■ WORK REQUIRED
Could you please repeat the data below word for word?

■ DATA LISTING
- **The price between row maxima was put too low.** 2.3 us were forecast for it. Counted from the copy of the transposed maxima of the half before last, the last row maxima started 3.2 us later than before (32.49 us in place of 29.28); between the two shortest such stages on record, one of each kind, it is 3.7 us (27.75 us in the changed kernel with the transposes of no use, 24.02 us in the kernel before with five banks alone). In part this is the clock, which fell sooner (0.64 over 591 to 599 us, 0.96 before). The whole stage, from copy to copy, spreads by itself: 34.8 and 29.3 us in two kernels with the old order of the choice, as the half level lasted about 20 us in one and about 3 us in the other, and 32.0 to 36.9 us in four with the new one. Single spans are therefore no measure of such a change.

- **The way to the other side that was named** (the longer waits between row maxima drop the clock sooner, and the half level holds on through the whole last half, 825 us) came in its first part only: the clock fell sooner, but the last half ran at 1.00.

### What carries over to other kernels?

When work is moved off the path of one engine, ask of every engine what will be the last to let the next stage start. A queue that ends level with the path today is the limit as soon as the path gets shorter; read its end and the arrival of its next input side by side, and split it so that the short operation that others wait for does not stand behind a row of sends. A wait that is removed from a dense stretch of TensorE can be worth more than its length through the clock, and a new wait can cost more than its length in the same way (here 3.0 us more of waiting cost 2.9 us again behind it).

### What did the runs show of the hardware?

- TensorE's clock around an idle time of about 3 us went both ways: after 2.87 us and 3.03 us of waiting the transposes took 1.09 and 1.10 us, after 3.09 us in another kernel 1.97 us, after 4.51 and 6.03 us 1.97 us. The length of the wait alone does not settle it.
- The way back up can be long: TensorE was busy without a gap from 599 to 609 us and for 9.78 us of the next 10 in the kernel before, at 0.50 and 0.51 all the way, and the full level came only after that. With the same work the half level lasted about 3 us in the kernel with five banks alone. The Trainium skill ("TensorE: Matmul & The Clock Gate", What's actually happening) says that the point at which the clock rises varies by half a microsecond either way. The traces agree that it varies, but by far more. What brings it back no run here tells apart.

■ RESULT
- **The price between row maxima was put too low.** 2.3 us were forecast for it. Counted from the copy of the transposed maxima of the half before last, the last row maxima started 3.2 us later than before (32.49 us in place of 29.28); between the two shortest such stages on record, one of each kind, it is 3.7 us (27.75 us in the changed kernel with the transposes of no use, 24.02 us in the kernel before with five banks alone). In part this is the clock, which fell sooner (0.64 over 591 to 599 us, 0.96 before). The whole stage, from copy to copy, spreads by itself: 34.8 and 29.3 us in two kernels with the old order of the choice, as the half level lasted about 20 us in one and about 3 us in the other, and 32.0 to 36.9 us in four with the new one. Single spans are therefore no measure of such a change.

- **The way to the other side that was named** (the longer waits between row maxima drop the clock sooner, and the half level holds on through the whole last half, 825 us) came in its first part only: the clock fell sooner, but the last half ran at 1.00.

### What carries over to other kernels?

When work is moved off the path of one engine, ask of every engine what will be the last to let the next stage start. A queue that ends level with the path today is the limit as soon as the path gets shorter; read its end and the arrival of its next input side by side, and split it so that the short operation that others wait for does not stand behind a row of sends. A wait that is removed from a dense stretch of TensorE can be worth more than its length through the clock, and a new wait can cost more than its length in the same way (here 3.0 us more of waiting cost 2.9 us again behind it).

### What did the runs show of the hardware?

- TensorE's clock around an idle time of about 3 us went both ways: after 2.87 us and 3.03 us of waiting the transposes took 1.09 and 1.10 us, after 3.09 us in another kernel 1.97 us, after 4.51 and 6.03 us 1.97 us. The length of the wait alone does not settle it.
- The way back up can be long: TensorE was busy without a gap from 599 to 609 us and for 9.78 us of the next 10 in the kernel before, at 0.50 and 0.51 all the way, and the full level came only after that. With the same work the half level lasted about 3 us in the kernel with five banks alone. The Trainium skill ("TensorE: Matmul & The Clock Gate", What's actually happening) says that the point at which the clock rises varies by half a microsecond either way. The traces agree that it varies, but by far more. What brings it back no run here tells apart.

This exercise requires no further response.